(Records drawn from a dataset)
◆ ◆ ◆

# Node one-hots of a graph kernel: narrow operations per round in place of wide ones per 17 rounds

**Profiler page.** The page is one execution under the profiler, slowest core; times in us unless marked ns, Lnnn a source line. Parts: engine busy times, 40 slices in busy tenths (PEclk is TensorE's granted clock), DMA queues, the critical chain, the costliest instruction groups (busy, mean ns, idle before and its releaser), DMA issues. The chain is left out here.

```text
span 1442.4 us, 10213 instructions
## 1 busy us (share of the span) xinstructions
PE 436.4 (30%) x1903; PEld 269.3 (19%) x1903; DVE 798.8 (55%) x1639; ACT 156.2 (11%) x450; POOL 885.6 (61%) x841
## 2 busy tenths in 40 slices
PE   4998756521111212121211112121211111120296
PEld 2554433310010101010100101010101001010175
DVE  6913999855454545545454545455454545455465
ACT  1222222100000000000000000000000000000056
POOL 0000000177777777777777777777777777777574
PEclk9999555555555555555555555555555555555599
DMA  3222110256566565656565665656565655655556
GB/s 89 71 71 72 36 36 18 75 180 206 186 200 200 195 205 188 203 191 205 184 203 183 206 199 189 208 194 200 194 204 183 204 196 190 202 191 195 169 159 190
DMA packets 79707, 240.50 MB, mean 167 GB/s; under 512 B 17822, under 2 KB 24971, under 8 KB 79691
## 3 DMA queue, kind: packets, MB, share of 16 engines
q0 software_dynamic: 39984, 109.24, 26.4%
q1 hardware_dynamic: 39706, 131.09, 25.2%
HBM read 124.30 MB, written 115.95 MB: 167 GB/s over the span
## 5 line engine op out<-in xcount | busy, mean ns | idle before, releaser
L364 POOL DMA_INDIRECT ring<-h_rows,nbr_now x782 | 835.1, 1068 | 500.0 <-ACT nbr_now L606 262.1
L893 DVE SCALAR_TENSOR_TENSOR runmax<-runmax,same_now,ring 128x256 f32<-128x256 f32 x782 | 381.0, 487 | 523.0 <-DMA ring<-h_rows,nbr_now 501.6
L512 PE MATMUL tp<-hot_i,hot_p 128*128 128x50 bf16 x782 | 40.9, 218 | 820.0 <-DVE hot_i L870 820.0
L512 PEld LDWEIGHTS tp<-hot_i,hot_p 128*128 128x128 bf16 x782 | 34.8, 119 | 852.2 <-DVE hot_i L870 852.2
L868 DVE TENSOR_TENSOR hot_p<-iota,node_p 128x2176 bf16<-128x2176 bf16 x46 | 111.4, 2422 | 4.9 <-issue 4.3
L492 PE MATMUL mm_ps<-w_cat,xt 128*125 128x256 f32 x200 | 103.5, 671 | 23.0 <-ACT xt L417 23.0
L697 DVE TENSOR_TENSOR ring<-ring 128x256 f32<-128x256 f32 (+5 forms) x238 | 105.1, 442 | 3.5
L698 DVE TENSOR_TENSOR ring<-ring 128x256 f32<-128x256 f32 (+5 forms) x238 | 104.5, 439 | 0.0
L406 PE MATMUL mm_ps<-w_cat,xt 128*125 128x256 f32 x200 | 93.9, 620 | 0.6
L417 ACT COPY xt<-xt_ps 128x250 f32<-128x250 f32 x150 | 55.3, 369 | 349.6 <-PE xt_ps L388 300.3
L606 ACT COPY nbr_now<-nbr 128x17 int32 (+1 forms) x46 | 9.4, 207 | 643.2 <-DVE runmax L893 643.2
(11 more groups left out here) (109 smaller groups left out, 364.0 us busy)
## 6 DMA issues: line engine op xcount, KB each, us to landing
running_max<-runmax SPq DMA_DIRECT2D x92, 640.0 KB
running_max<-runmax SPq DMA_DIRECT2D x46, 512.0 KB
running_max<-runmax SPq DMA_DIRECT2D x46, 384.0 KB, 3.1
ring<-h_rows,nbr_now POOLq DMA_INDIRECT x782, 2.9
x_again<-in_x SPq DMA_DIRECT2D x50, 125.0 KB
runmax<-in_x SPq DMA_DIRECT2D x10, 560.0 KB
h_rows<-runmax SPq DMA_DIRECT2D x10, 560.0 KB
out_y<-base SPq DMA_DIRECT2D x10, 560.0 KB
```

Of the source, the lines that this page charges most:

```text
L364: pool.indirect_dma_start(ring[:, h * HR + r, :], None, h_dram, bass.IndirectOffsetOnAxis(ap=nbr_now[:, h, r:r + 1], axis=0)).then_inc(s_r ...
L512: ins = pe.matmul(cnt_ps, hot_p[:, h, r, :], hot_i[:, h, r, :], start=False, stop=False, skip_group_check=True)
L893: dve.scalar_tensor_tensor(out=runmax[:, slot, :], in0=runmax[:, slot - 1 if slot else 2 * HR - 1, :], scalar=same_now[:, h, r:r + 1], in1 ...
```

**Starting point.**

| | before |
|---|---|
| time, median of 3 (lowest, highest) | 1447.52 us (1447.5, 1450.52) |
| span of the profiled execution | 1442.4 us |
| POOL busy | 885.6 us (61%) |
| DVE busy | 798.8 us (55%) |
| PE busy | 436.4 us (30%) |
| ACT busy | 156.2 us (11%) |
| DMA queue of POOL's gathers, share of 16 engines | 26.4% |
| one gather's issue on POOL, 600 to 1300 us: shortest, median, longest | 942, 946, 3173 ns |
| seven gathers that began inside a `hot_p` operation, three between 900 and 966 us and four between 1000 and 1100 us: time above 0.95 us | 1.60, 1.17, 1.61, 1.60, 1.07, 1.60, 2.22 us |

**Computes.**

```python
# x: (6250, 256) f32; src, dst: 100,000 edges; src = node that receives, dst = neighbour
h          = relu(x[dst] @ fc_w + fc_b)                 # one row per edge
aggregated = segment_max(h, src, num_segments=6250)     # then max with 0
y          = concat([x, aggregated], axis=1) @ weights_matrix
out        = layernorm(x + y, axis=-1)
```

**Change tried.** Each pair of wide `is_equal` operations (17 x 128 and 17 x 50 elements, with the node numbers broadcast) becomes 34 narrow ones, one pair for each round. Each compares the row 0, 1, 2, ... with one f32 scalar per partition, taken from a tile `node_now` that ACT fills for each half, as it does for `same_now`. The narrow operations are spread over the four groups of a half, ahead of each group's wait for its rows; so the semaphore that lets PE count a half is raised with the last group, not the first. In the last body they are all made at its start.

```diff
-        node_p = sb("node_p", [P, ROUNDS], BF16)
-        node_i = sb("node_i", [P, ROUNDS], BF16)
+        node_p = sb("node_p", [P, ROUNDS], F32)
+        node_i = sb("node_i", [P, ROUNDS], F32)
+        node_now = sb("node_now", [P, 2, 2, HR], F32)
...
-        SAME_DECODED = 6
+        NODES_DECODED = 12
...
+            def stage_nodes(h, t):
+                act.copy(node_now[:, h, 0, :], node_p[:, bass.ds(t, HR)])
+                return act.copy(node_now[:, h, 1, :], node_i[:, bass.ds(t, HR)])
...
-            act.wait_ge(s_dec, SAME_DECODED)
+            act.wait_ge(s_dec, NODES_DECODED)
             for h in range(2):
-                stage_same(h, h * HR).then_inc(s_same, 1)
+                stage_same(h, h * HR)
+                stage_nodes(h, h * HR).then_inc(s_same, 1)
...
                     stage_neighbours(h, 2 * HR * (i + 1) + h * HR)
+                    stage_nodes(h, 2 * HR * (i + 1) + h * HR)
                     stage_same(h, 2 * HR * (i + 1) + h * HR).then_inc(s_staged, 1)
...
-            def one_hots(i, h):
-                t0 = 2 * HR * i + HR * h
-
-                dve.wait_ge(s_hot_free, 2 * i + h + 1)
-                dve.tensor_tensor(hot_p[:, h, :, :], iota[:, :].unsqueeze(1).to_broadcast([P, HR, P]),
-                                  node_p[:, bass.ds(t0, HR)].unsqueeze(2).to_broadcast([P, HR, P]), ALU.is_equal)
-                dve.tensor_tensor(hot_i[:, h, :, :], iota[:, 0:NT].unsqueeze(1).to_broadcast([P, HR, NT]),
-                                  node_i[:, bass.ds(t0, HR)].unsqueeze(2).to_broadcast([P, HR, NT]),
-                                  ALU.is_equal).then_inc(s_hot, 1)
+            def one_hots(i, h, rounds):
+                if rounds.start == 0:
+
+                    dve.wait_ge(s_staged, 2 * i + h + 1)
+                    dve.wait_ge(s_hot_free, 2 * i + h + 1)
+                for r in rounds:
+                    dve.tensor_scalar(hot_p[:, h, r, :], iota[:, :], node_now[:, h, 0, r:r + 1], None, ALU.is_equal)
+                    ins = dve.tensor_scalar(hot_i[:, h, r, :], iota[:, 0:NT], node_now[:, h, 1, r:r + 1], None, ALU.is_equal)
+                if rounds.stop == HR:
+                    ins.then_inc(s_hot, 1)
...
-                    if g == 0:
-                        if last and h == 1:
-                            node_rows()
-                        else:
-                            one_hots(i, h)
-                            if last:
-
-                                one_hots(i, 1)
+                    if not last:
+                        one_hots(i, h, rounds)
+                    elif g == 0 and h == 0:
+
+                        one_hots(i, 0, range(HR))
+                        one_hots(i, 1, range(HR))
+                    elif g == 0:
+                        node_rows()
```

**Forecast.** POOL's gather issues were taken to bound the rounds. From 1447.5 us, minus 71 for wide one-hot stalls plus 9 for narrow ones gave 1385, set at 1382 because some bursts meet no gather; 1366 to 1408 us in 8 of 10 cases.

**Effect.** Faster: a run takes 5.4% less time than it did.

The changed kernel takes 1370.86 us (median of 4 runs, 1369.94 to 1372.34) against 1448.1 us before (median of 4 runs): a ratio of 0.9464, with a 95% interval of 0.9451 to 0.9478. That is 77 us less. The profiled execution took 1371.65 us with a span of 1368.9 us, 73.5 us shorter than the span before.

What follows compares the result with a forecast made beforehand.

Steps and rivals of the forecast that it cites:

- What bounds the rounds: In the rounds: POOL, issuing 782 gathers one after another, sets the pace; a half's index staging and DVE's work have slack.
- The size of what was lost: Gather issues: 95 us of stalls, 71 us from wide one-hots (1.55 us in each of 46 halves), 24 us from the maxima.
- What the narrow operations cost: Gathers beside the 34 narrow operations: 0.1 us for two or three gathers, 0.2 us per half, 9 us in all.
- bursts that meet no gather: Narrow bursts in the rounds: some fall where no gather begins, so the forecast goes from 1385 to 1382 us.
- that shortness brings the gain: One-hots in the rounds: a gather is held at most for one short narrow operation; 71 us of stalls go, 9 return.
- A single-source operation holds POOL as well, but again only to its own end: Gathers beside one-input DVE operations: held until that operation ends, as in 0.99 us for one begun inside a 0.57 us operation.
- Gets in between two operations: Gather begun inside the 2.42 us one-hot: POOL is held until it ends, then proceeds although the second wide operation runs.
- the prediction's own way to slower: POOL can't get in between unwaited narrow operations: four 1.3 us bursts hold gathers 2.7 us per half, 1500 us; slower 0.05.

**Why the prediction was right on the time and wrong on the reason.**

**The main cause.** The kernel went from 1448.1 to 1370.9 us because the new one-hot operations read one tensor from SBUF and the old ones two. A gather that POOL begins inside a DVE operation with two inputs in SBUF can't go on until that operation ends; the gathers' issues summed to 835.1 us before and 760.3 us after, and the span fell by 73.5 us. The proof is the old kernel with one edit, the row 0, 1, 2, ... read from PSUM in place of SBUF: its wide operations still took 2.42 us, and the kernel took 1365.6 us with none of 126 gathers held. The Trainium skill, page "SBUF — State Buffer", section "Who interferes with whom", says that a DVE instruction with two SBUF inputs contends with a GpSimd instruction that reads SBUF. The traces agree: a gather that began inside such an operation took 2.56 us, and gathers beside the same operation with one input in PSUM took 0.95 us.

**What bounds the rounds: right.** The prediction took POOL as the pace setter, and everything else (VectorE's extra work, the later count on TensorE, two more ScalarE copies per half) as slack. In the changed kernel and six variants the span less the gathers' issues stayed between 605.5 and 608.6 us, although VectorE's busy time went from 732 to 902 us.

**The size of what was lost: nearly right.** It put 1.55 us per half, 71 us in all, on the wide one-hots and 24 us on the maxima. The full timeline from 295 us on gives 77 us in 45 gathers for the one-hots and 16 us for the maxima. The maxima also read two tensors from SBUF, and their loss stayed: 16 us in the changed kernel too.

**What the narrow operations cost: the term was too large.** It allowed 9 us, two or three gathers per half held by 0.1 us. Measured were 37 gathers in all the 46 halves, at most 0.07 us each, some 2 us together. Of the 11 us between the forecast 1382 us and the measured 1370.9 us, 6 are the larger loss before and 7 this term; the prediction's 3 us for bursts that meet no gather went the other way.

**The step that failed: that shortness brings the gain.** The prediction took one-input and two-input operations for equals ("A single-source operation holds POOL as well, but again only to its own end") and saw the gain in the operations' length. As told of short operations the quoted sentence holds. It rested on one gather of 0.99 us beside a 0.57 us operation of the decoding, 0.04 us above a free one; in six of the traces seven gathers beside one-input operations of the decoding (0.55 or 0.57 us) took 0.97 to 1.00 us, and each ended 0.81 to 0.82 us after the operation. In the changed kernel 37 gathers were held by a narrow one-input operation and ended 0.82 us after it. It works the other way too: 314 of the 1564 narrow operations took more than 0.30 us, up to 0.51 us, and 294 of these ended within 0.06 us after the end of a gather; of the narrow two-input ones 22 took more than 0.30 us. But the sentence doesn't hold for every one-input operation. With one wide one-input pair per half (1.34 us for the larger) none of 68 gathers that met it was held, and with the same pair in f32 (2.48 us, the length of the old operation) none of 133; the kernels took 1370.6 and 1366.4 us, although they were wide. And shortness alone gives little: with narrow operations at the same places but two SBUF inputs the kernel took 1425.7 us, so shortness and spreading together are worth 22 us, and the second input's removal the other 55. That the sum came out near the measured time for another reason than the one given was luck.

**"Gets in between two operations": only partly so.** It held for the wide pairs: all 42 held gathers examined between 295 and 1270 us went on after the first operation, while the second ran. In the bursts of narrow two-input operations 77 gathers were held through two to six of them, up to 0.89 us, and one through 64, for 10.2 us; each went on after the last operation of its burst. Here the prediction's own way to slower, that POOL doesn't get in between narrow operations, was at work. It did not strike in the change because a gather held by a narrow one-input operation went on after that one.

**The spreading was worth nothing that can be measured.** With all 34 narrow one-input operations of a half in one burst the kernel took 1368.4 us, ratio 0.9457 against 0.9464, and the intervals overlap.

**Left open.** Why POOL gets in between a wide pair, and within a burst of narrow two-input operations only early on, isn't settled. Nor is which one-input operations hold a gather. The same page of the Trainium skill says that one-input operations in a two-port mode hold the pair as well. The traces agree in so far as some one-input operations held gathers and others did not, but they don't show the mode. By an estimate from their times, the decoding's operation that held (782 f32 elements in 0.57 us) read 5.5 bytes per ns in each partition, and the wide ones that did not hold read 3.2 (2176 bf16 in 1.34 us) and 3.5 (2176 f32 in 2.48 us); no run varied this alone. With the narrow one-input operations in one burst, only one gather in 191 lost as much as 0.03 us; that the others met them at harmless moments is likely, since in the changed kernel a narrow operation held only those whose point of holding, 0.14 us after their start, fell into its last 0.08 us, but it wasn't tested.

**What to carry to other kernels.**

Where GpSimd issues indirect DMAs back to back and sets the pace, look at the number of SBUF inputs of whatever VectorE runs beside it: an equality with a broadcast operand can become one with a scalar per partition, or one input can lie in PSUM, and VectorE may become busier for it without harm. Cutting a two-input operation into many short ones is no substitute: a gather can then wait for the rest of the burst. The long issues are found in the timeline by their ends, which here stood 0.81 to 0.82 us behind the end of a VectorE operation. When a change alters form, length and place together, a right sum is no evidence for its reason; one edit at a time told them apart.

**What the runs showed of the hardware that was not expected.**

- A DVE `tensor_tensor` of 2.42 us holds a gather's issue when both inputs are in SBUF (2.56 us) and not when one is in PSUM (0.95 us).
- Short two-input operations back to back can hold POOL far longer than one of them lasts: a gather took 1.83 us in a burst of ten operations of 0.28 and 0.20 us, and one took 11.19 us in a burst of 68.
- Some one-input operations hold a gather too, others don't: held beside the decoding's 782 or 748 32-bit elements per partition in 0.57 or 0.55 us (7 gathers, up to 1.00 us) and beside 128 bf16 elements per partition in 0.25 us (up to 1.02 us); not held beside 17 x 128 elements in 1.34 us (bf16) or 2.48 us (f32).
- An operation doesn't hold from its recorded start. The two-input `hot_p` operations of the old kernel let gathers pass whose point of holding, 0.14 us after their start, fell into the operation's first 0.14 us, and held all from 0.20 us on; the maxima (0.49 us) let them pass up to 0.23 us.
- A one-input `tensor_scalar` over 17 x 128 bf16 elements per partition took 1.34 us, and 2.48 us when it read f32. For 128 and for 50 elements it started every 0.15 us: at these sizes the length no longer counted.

◆ ◆ ◆

Please retype exactly the line containing "- Some one-input" and each line after it to the end of the records, and nothing more.

Problem solution.
- Some one-input operations hold a gather too, others don't: held beside the decoding's 782 or 748 32-bit elements per partition in 0.57 or 0.55 us (7 gathers, up to 1.00 us) and beside 128 bf16 elements per partition in 0.25 us (up to 1.02 us); not held beside 17 x 128 elements in 1.34 us (bf16) or 2.48 us (f32).
- An operation doesn't hold from its recorded start. The two-input `hot_p` operations of the old kernel let gathers pass whose point of holding, 0.14 us after their start, fell into the operation's first 0.14 us, and held all from 0.20 us on; the maxima (0.49 us) let them pass up to 0.23 us.
- A one-input `tensor_scalar` over 17 x 128 bf16 elements per partition took 1.34 us, and 2.48 us when it read f32. For 128 and for 50 elements it started every 0.15 us: at these sizes the length no longer counted.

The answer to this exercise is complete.